Tommathy: Indeed, there is no star so *specific* in its radiation that it completely leaves out or adds certain wavelengths of electromagnetic radiation.

Of course, you can't exactly prove that until a human stands on the surface of another planet in another solar system with his pack of Crayolas and draws a picture, noting discrepencies between what he sees when he draws, and the names of the crayons he's using.


HyperMackerel: I can always tell when a TV is on, even if it's showing a black screen, because I can hear the high-pitched whine it makes; most TVs have a low refresh rate.

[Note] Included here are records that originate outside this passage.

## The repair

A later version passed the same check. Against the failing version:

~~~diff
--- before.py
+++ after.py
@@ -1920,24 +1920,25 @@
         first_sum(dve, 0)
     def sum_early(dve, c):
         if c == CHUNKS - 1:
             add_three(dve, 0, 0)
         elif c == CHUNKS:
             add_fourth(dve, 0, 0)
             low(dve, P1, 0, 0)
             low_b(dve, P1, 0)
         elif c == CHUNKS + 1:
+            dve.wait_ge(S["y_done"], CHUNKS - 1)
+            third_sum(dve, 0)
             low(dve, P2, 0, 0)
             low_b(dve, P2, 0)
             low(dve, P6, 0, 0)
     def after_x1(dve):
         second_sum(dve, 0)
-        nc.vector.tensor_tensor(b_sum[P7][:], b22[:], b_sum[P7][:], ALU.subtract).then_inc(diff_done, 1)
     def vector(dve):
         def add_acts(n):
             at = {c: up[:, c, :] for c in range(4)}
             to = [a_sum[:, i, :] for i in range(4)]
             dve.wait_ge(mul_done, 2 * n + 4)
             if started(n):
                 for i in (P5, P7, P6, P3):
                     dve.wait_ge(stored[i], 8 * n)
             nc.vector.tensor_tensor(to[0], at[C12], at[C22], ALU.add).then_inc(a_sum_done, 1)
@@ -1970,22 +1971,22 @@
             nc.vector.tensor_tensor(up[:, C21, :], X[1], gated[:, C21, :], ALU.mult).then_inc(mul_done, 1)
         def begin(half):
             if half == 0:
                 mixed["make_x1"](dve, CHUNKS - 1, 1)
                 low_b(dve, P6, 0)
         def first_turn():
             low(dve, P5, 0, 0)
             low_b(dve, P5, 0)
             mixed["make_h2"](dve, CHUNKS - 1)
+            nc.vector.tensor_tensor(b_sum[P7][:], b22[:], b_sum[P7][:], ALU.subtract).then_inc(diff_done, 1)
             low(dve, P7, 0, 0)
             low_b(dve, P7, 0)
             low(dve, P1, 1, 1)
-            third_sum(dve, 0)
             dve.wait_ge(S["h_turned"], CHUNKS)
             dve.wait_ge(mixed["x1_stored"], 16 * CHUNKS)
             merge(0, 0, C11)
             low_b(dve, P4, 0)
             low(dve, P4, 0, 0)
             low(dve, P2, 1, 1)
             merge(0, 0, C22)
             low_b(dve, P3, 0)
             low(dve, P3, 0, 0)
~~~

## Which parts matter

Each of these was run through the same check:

This brings up an interesting point. See, all my life I've noticed that I can tell whether a television is on, even if the screen is blank, the sound is muted, I can't see the light it's casting and I'm in another room. I've always wondered why that is. I can also tell whether a light is on without seeing it, even if I'm totally deprived of sight. Now, while we mostly interpret sound waves with our ears and lightwaves with our eyes, that doesn't mean that sound and lightwaves only affect our eyes and ears. My hypothesis is that the human epidermis can detect sound and lightwaves to some degree, even in the absence of sight or hearing. Of course, I have no scientific knowledge with which to base this hypothesis on, but it makes sense to me. I know, at least, that when I sense that a light is on even though I can't see it, it's because I can feel the light on my skin. Not the heat from the light, I can feel the light itself. But maybe I'm just crazy, because I also claim to be able to predict the weather in my general area for up to the next twelve hours simply by smelling the air outside.


HyperMackerel: I've also thought about people percieving different colours, like that what one person sees as red may not be what someone else sees, but they both call it red. Really, the only way you could know is to tap into someone's brain and actually see what they see, or inject an image directly into their brain.

Dagnabbit, ya varmint, read this. That's fully and utterly untrue, it's physically impossible.


Bass Pipes: That machine is really stupid. I can't belive something like that is legal in the UK. Talk about a barbaric country. Damn.

Yeah, those dang Brits are so barbaric, what with their corporal punishment and their glorification of nationalistic-driven war. Oh wait...
Alastor
Posts: 3381/8204
I would be amazingly surprised if that article isn't satirical. It just sounds so fake. Especially the acronym.
Ailure
Posts: 888/2602
It affects quite some young adults too probably, and maybe even a few rare middle-age men and women with perfect ears.

It should be outlawed. It's not effective anyway, they used thoose to scare away rats from plantations and it worked at first but the rats got used to it.